L’evento è stato promosso dall’Associazione Islam Cuneo, l’Associazione Orizzonti di Pace, il Movimento dei Focolari, la Scuola di Pace di Boves, la Comunità di Mambre e con il patrocinio del Comune di Cuneo, e il tema di quest’anno era “Il ruolo delle donne nel dialogo interreligioso e interculturale”.
Il Movimento dei Focolari è stato presente sia nella preparazione che nello svolgimento del programma, e anche tra il pubblico.
Per la preparazione ci si è incontrati più volte con un piccolo gruppo misto cristiani-musulmani, e, su nostra proposta, si è deciso insieme di avventurarsi in un programma che non fosse solo una conferenza di esperti, con successive domande e risposte, ma che ci fossero anche esperienze concrete che aiutassero a toccare con mano che il dialogo è possibile, a partire dal quotidiano e da chi abbiamo vicino.
La serata ha visto alternarsi diversi interventi e video-testimonianze. Ha cominciato una giovane esponente del movimento “Partecipazione e Spiritualità Musulmana” (PSM) che ha parlato del suo essere musulmana in Italia, ed in particolare del significato profondo del portare il velo.
E’ seguito il video che testimoniava l’esperienza di un bel cammino condiviso di amicizia profonda anche spirituale tra donne musulmane e cristiane, portato avanti a Cuneo tra alcune componenti della comunità islamica e donne che ruotano intorno all’Associazione “Orizzonti di pace”.
L’esperienza dell’amicizia di Tatiana e Bashma (in video), due donne, una cristiana e l’altra musulmana, ha colpito molto! Il loro essere profondamente sorelle, dopo un’esperienza dolorosa vissuta insieme, è stata una forte testimonianza.  
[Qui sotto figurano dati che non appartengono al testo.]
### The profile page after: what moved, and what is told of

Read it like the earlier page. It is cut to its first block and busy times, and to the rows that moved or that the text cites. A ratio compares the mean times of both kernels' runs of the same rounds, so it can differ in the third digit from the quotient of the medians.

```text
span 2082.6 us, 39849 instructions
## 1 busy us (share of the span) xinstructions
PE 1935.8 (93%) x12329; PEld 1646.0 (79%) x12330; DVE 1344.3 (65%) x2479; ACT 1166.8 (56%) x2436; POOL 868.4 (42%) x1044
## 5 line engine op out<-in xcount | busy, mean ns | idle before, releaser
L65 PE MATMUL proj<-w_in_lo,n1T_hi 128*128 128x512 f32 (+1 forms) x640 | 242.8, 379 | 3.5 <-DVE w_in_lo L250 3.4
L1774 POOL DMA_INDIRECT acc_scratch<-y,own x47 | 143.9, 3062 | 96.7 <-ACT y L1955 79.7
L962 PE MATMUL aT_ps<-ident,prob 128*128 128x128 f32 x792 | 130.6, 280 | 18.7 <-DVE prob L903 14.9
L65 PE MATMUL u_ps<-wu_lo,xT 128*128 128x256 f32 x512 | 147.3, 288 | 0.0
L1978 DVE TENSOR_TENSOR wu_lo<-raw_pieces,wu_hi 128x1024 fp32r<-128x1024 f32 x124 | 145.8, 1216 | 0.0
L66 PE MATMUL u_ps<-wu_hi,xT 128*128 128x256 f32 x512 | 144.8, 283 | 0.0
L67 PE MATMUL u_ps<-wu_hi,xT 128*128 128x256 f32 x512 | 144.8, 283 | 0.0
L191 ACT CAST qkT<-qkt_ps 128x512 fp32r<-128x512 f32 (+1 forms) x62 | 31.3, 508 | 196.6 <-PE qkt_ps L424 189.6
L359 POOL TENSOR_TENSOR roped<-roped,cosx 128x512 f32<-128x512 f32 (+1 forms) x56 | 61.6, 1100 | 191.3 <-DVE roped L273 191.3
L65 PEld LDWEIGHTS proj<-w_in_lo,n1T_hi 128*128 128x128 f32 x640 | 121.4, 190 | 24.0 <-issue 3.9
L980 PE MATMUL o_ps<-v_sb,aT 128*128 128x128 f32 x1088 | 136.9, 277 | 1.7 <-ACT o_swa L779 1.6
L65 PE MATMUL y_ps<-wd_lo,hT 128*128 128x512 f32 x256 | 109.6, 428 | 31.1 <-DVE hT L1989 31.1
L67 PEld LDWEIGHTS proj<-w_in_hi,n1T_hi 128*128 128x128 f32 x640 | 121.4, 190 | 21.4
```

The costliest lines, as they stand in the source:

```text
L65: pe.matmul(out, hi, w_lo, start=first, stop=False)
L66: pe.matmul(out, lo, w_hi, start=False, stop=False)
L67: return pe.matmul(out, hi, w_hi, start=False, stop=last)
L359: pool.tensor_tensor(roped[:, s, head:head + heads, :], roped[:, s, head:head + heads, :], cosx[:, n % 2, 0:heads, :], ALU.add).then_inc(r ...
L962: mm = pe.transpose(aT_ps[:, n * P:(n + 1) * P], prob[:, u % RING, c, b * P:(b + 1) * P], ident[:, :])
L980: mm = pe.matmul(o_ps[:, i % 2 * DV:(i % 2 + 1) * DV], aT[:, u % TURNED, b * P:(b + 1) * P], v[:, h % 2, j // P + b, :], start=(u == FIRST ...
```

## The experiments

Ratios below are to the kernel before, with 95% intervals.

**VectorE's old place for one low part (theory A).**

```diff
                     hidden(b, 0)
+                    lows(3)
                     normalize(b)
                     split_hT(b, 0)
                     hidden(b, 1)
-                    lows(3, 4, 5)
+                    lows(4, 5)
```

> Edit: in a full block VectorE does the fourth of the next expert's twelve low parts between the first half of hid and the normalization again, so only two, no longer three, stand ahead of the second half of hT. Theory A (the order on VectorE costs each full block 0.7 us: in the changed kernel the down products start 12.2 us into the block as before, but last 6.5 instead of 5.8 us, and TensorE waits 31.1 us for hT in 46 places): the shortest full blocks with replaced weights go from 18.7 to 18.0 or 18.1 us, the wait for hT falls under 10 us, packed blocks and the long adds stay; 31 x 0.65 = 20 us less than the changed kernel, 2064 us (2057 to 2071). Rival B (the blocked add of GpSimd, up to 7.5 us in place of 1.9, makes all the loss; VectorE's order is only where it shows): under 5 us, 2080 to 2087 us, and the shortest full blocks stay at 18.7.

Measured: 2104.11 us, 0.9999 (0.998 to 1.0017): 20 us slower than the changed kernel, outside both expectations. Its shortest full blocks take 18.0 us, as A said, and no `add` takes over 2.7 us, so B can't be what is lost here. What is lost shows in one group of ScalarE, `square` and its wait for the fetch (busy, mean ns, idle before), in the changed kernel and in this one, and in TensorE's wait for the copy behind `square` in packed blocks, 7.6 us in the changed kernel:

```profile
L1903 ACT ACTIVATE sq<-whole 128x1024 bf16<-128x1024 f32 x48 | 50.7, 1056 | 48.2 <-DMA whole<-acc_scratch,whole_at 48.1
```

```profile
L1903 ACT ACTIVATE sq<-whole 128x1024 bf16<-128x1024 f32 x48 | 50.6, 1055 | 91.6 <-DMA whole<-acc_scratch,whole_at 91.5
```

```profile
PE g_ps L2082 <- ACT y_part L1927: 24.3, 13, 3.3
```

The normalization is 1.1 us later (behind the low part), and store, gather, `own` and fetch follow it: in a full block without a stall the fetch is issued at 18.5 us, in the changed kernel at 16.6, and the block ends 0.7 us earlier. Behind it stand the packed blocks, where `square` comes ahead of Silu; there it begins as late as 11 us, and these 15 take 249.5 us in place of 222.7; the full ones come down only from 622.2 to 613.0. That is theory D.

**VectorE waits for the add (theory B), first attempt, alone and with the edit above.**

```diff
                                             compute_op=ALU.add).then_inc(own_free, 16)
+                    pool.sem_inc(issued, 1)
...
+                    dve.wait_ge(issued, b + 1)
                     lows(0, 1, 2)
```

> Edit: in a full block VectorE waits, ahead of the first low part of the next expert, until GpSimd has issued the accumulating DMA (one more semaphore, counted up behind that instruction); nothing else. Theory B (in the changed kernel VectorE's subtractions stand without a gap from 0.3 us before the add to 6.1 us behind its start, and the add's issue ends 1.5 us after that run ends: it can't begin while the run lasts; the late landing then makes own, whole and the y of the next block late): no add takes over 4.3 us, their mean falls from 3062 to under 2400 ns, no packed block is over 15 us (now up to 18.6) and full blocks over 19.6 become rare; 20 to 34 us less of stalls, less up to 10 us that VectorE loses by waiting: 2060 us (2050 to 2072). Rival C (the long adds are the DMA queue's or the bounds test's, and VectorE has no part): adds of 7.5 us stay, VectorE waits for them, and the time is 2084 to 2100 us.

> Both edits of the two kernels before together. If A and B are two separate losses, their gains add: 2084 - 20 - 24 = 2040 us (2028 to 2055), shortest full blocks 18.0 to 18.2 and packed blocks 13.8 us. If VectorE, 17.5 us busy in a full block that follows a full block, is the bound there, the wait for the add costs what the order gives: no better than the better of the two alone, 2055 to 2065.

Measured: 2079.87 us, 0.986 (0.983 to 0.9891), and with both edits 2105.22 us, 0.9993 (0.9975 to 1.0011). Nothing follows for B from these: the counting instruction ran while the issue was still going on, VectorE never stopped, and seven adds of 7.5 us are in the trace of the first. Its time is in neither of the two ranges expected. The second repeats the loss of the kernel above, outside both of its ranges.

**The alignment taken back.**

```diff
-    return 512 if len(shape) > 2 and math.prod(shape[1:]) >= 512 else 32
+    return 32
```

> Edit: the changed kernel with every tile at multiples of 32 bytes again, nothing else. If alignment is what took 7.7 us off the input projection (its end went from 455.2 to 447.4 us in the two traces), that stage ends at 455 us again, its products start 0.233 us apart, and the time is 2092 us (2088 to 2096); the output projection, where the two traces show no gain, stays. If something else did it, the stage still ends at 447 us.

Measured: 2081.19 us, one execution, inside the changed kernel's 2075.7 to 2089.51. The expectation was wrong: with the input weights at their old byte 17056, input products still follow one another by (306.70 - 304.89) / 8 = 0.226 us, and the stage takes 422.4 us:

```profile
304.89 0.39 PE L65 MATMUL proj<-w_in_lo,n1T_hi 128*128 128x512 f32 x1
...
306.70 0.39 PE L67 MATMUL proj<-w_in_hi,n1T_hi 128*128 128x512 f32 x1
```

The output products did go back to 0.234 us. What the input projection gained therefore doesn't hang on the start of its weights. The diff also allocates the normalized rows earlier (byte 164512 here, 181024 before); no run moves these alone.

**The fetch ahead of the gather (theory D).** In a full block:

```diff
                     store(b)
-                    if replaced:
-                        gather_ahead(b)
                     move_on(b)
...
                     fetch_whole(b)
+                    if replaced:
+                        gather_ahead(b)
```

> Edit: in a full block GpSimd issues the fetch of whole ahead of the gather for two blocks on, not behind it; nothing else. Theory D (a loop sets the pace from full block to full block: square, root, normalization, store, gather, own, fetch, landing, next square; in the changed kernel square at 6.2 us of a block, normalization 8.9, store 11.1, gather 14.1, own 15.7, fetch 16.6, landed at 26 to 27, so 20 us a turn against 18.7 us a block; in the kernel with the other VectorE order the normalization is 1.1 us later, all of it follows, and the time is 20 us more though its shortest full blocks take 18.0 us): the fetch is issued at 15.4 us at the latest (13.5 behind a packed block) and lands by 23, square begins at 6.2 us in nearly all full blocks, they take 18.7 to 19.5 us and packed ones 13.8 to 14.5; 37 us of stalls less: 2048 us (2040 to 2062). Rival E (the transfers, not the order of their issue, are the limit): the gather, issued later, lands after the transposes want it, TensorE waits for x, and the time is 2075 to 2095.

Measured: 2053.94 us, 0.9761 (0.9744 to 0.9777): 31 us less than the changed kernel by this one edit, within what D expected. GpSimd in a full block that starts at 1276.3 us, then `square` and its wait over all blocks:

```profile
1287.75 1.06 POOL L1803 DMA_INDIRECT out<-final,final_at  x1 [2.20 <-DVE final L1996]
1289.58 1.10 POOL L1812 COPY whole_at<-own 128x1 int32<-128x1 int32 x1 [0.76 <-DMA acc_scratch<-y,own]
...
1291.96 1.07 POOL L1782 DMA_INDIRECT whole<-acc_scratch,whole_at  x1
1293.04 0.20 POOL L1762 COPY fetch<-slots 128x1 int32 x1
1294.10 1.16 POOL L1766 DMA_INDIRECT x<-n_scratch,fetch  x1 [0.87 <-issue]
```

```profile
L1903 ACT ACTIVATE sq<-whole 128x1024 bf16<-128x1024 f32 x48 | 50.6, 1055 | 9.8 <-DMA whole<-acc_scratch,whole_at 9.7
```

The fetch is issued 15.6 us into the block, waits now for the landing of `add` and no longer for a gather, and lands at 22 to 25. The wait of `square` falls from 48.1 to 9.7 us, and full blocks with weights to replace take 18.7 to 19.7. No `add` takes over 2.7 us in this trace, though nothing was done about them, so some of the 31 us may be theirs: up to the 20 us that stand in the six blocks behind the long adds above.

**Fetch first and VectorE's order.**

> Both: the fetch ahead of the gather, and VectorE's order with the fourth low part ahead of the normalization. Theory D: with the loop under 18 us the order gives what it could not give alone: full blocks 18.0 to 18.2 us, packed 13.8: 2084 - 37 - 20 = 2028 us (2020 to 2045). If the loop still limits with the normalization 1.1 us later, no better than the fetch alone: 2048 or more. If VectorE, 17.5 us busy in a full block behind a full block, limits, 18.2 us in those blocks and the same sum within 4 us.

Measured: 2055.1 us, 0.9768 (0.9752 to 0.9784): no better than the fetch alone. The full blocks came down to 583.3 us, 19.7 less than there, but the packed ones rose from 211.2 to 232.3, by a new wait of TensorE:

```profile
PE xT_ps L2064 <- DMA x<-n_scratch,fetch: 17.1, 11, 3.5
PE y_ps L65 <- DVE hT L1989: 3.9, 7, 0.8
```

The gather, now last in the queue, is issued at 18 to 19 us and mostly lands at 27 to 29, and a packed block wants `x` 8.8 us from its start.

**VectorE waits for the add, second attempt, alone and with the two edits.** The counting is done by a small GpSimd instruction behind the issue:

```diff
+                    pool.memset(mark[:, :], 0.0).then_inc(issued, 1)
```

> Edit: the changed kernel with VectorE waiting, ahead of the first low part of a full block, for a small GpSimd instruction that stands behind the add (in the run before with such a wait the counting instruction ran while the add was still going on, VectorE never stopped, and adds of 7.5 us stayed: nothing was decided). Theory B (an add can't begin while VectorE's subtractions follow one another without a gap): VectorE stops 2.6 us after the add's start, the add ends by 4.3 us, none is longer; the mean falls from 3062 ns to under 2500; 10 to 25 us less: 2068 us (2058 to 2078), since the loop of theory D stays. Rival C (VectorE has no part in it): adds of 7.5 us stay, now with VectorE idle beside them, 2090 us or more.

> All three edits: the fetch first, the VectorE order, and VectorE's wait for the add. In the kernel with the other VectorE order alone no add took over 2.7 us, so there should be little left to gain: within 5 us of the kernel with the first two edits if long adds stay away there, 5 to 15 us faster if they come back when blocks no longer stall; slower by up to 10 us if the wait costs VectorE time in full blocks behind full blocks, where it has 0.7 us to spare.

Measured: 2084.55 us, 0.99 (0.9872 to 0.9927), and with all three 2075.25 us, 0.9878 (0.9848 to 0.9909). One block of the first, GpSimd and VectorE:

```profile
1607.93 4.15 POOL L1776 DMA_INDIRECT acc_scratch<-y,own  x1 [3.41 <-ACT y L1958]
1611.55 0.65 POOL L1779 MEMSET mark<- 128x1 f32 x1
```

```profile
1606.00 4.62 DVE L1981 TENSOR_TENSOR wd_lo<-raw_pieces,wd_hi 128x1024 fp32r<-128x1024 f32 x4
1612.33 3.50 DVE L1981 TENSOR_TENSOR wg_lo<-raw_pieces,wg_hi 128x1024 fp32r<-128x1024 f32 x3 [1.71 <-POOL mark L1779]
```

Si è presentata la figura di Chiara Lubich in quanto donna del dialogo a tutto campo, e la sua pedagogia basata sulla “regola d’oro” presente anche nell’Islam.
In conclusione, l’esecuzione della canzone del Gen Verde “Accendi la pace” da parte di un coro composto da una quindicina di ragazze musulmane e cristiane, le quali si erano preparate attraverso ben quattro momenti di prova precedenti, e ciò ha costituito già di per sè un’esperienza positiva di relazione tra le diverse culture.
La serata ha visto la partecipazione di oltre 150 persone, sia musulmane che cristiane, e si è svolta in un clima di grande rispetto, cordialità e amicizia.